11.10.2012

ALDIR BLANC ESCREVEU: VÃO ENGANAR OUTRO SIM!


Brilhante texto para refletir sobre a inversão de valores da atualidade brasileira. Sei que é o que muitos queriam dizer.(LC)


Minha paciência (eufemismo) estourou com mensagens burras de publicidade. Já andava enojado com aquela que sugere ser mais fácil pegar a mulherada (sic) com carros da marca tal. Brasileiras, boicotem essa lata! Estão chamando vocês de quengas. A tolerância atingiu o zero com esse comercial “Sim, vamos fazer e acontecer, sim!” Aqui vão algumas sugestões para os gênios acrescentarem à campanha: Sim, os aeroportos ficarão entupidos, como aconteceu recentemente em Viracopos, sim! Sim, o trânsito vai engarrafar com engavetamentos, falta de socorro às vítimas, corrupção desenfreada e baboseiras de pseudo-especialistas, sim! Sim, os apagões continuarão em ritmo vertiginoso, sim, mas já fechamos a compra de bilhões de velas com a firma indiana Abenga Nuzmhal Nurrabindra.

Sim, vão ficar lindos os estádios com iluminação sutil, bem rastaquera, como nós, sim! Sim, as balas perdidas atingirão crianças inocentes, sim! Sim, os turistas levarão um pau firme, depois do arrastão, sim! Sim, as prostitutas menores de idade enxamearão na orla marítima, exemplos de nosso povo alegre, sem camisinha, e cantaremos até na desgraça, de acordo com o espírito vadio de verdadeiros foliões “camisinha furou, deixaram ela furar/Tô indo pro Gaffrée, onde a festa é de matar”, sim! Sim, uma atendente injetará caipirinha na veia de um torcedor em coma, sim!

Sim, as festas de abertura e encerramento contarão com popozudas, melancias, maracujás de gaveta, e outras barangas de encher as medidas, sim! Sim, o tráfico retomará a Maré, a Chatuba, o Alemão, e, como é mesmo que nos ensinaram a dizer para os gringos?, ah, and so one! Sim, Neymar provocará histeria com novíssimo corte de cabelo, sim! Sim, os árbitros Fifa errarão, com a boçalidade e má-fé habituais, sim! Sim, o zagueiro Pepe, de Portugal (se vier) aleijará um colega de profissão, sim!

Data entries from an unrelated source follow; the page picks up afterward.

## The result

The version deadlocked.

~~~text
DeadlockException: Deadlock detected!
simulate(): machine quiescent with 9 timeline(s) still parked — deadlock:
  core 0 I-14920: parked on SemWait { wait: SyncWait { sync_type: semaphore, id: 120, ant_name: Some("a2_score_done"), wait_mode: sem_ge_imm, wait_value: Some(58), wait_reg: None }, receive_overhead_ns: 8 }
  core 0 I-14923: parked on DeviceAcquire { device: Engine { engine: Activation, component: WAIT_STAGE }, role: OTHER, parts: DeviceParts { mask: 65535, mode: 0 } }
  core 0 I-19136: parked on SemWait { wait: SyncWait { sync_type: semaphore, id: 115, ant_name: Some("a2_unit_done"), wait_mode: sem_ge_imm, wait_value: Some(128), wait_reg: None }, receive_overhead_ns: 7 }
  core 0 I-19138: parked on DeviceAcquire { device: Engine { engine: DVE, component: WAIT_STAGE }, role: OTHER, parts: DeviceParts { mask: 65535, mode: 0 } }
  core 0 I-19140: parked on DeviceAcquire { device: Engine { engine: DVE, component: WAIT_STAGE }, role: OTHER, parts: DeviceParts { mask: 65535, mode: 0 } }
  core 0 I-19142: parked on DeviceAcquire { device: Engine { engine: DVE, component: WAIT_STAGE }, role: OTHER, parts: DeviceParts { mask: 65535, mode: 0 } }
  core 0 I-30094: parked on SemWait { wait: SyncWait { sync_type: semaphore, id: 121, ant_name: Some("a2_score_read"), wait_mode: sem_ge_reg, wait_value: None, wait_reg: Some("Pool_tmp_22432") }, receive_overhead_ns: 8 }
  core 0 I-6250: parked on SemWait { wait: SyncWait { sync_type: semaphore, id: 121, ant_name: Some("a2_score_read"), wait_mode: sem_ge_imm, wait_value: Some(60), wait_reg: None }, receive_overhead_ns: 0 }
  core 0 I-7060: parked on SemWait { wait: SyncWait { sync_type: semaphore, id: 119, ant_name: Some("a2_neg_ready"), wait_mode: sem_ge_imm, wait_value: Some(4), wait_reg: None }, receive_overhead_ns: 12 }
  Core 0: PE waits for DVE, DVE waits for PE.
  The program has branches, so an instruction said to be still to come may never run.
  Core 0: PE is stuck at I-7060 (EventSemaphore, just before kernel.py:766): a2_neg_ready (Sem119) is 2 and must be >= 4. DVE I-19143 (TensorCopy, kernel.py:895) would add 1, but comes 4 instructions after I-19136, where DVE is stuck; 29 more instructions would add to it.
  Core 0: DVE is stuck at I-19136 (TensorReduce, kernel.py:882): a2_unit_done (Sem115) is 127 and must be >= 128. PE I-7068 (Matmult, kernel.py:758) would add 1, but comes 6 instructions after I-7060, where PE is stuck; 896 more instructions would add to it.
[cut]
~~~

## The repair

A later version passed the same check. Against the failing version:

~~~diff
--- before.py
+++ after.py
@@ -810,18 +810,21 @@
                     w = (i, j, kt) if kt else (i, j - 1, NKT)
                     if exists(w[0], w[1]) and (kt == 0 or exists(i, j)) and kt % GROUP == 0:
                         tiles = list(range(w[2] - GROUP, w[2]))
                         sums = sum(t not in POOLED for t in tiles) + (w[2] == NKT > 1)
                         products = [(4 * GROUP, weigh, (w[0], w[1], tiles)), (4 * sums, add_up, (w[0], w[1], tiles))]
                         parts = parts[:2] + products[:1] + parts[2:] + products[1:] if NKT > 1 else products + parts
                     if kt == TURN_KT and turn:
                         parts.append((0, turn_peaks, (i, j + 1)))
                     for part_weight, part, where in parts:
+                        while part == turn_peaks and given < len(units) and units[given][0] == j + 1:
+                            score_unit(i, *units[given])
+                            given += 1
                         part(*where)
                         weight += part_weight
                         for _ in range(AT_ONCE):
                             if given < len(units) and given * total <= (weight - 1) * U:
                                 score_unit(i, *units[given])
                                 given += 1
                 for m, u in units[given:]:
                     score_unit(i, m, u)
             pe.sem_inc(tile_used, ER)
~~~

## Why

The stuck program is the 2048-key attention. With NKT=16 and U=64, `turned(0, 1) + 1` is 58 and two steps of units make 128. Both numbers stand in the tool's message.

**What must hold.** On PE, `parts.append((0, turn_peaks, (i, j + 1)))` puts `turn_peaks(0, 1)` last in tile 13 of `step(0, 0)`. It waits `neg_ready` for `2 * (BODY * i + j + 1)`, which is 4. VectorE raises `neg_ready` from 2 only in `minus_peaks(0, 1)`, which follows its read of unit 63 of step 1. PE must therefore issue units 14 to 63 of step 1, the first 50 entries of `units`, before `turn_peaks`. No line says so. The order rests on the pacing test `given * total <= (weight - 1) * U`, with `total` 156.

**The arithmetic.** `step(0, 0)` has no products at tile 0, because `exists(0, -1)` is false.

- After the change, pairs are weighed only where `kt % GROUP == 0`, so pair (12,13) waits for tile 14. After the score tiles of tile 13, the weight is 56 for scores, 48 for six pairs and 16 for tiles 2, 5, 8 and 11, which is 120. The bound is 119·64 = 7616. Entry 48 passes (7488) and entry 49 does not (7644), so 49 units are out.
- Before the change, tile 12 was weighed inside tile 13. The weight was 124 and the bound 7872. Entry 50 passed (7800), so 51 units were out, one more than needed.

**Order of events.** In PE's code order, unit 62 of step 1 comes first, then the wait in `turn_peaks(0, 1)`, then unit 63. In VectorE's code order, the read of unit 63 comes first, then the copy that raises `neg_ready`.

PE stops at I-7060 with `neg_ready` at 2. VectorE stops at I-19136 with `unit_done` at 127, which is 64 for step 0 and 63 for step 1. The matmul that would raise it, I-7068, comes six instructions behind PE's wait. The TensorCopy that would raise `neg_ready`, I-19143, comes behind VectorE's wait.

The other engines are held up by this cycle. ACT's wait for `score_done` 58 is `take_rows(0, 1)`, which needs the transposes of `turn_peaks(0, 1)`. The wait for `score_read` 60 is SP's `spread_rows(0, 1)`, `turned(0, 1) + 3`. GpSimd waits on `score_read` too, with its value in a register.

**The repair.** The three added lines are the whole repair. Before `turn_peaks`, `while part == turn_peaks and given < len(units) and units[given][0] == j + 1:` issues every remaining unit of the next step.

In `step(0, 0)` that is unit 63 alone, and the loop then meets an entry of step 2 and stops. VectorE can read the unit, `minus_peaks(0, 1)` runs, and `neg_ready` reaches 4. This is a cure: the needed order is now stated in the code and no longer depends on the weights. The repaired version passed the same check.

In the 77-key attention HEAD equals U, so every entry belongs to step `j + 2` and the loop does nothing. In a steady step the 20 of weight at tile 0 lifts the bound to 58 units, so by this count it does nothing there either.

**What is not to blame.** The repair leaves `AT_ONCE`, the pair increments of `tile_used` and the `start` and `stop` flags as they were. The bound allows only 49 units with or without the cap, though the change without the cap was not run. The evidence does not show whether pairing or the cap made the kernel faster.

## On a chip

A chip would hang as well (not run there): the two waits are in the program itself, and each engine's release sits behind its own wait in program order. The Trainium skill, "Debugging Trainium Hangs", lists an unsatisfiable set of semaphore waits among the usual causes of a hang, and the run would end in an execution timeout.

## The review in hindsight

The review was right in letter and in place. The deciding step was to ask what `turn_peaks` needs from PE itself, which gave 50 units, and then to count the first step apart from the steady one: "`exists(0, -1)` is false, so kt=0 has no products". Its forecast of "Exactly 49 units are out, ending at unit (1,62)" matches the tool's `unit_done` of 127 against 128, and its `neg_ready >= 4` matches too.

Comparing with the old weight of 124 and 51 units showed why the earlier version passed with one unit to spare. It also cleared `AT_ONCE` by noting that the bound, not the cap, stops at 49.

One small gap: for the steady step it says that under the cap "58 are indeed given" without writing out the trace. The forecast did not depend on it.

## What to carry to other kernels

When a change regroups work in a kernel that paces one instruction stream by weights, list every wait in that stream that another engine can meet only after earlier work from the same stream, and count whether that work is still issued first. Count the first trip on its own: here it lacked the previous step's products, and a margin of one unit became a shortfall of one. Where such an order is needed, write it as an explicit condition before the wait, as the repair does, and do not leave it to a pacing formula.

Sim, ouviremos risadas do supremo tribuno Marco Aurélio “Collor” de Mello, porque ele tem inúmeros motivos para rir de nós, sim! Sim, assessoras periguetes do Planalto posarão para novas revistas masculinas, aumentando a oferta de empregos, sim! Sim, Hermano “Pancho” Menezes convocará o Imperador como titular em 2014, patrocinado pela vodca Esplenoff. Sim, torturadores impunes pleitearão o direito aos pontapés iniciais. Sim, as chacinas, de seis, nove, doze mortos diários crescerão, a ponto de correrem boatos sobre a necessidade de instaurar toque de recolher. E, sim, demitiremos professoras honestas que postam fotos de alunos com os pés na água da chuva, dentro de salas inundadas, sim!

OBRIGADO, AMIGOS!

Quero simbolizar tantas palavras carinhosas sobre a morte do labrador Batuque, numa única pessoa: Arthur Dapieve, que aturou três meses de emails, às vezes vários por dia, sempre respondendo com bom-senso e afeto. Dapieve não é só um grande escritor, e um editor que, se receber carta-branca, agitará o mercado com a qualidade dos planos que acalenta. Dapieve, mais do que tudo isso, é um ser humano raríssimo.

Texto de Aldir Blanc publicado em "O Globo" de 4 de novembro de 2012. Adaptado e ilustrado para ser postado por Leopoldo Costa.

Aldir Blanc Mendes nascido no Rio de Janeiro em 2 de setembro de 1946, é um dos grandes compositores e escritores brasileiro.  Notabilizou-se como letrista a partir de suas parcerias com João Bosco, criando músicas como Bala com Bala (sucesso na voz de Elis Regina), O Mestre-Sala dos Mares, De Frente Pro Crime e Caça à Raposa. Uma de suas canções mais conhecidas, em parceria com João Bosco, é O Bêbado e a Equilibrista, que se tornou um hino contra a ditadura militar, também tendo sido gravada por Elis Regina.Em um de seus versos, "sonha com a volta do irmão do Henfil", faz-se referência ao cartunista Henrique de Sousa Filho, o qual na época tinha um irmão, o sociólogo Betinho, em exílio político no exterior.